Ранним утром, выйдя из дому на службу, среди запахов нового дня Камилла услышала тонкий пронзительный дух несчастья. Он подползал с противоположной стороны дома запахом гари.

Кинувшись на задворки, она застыла. Серая, беленая в прошлом году стена стала черной, а на месте старого дивана была теперь аккуратно, словно очерченная по линейке, невысокая горстка серого пепла, из которого зловеще и угрюмо торчали четыре почерневшие пружины. Стена вяло дымилась…

Вбежав в дом, женщина обнаружила, что они одной из дочерей нет дома.

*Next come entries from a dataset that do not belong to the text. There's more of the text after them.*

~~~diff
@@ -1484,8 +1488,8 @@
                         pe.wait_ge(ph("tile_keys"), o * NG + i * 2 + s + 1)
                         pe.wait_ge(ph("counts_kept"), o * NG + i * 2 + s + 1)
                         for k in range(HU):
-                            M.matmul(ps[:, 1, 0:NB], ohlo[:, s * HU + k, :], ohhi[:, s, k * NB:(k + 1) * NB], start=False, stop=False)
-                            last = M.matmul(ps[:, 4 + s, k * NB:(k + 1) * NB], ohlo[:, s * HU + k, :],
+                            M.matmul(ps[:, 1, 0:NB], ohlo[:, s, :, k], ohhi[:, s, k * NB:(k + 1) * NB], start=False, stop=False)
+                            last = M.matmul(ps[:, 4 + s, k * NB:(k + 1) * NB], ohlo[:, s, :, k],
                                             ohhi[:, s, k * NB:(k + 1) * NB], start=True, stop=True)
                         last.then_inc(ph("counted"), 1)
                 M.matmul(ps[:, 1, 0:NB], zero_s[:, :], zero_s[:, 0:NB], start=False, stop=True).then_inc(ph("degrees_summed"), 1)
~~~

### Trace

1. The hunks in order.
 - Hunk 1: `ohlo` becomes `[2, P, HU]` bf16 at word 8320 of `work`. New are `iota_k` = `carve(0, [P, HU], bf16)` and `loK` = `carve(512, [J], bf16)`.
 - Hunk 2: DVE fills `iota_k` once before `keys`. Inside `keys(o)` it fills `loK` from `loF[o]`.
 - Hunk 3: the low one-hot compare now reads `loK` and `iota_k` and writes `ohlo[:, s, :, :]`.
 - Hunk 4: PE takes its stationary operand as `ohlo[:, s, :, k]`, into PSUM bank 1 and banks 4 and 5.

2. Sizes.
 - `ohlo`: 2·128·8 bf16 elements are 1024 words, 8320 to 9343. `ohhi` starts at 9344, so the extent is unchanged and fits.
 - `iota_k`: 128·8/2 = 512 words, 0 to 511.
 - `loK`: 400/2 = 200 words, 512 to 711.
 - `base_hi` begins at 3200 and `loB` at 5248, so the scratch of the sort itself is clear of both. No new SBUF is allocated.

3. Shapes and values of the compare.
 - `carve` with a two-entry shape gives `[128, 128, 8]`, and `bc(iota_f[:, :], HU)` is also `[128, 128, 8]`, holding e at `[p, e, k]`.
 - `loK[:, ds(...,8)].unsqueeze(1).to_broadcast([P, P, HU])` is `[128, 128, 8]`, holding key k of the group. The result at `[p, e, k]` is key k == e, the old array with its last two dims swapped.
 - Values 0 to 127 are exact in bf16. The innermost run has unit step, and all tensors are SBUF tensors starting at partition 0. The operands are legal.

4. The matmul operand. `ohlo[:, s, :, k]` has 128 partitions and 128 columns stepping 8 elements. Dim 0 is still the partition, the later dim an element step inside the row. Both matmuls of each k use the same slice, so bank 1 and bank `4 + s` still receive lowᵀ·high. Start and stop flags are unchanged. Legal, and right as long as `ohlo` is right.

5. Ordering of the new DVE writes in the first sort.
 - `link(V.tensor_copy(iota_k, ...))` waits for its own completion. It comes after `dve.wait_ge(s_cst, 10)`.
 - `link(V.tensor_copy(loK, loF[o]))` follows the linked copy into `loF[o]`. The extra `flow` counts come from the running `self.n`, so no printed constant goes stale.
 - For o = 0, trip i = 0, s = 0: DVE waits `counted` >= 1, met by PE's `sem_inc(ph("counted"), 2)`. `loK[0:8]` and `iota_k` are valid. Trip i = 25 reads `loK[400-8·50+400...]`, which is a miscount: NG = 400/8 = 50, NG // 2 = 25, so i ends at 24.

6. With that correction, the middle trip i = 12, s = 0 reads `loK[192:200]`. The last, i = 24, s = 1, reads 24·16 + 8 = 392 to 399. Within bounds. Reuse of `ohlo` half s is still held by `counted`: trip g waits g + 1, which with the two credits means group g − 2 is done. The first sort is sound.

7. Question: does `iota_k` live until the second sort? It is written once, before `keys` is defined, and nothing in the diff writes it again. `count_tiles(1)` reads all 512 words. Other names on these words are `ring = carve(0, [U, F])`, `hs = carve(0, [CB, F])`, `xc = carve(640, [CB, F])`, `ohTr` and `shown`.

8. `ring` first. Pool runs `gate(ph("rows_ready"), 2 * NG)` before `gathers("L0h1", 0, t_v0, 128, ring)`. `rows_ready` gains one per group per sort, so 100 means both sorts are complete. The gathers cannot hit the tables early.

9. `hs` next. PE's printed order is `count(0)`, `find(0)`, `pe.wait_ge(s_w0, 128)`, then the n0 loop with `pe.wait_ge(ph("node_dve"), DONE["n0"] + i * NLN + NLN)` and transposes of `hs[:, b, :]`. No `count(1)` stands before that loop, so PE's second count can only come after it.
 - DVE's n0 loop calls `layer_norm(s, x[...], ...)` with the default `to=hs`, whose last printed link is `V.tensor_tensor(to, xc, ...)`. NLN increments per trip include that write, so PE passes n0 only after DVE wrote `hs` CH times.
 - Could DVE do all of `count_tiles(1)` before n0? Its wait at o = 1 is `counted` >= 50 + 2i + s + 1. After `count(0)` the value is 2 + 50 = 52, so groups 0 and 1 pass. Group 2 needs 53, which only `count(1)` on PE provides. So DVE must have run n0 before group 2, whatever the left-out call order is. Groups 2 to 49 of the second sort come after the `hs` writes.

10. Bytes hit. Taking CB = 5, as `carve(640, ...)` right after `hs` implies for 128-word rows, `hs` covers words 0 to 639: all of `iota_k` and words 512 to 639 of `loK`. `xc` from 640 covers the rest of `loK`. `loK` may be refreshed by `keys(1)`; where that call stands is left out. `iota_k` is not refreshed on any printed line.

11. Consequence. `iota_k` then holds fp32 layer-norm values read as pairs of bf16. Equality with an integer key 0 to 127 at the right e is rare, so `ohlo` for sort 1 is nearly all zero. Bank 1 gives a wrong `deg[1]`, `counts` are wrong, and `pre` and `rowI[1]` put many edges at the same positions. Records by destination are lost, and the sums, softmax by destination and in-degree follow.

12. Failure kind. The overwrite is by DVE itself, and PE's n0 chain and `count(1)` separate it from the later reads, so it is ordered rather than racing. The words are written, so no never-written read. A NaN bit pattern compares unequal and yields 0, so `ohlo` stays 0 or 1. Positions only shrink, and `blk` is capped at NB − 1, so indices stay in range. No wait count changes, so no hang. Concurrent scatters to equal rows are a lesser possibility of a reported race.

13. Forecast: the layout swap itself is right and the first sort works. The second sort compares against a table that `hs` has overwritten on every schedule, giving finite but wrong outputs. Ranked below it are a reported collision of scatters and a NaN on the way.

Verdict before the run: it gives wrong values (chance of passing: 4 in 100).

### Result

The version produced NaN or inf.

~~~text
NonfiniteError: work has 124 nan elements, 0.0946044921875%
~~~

Тогда она сама стала таскать ведра и заливать тлеющую стену, прилегавшую к её спальне. Когда работа была закончена, Камилла разразилась рыданиями, изливая страх за всех и одиночество, благодарность за чудо и разочарование. Когда поток иссяк, заметила в пепелище ночного костра недоеденные пламенем белесые клочки бумаги.

Камилла собрала каждый лоскуток и мизерными шагами подошла к разгадке. Вот что удалось собрать:

Вечер закружился черной птицей

над моей больною головою.

ни лечиться, ни напиться, ни забыться:

обручились мы вчера с моей тоскою.

Зачехлили шпаги, обнажили души,

Выпили по браге.

Вымылись под душем.

Расстелили скатерть.

Постелили ложе.

Спите мирно, люди,

вас не потревожим…

Утра не настало – заигрались с милой.

перепутал с ложем я свою могилу…

Камилла сидела, глядя в одну точку, и чертяка из подворотни периферийного зрения открыл ей тайну, потерянную памятью.

Собравшись с силами, расчертив безмолвие пространства черно-белыми «за» и «против», истоптав половину подошвы в метании из угла в угол, она приняла мучительное решение: если дочь сломается и решит вернуться к бывшему, она пойдет на всё, даже на крайние меры.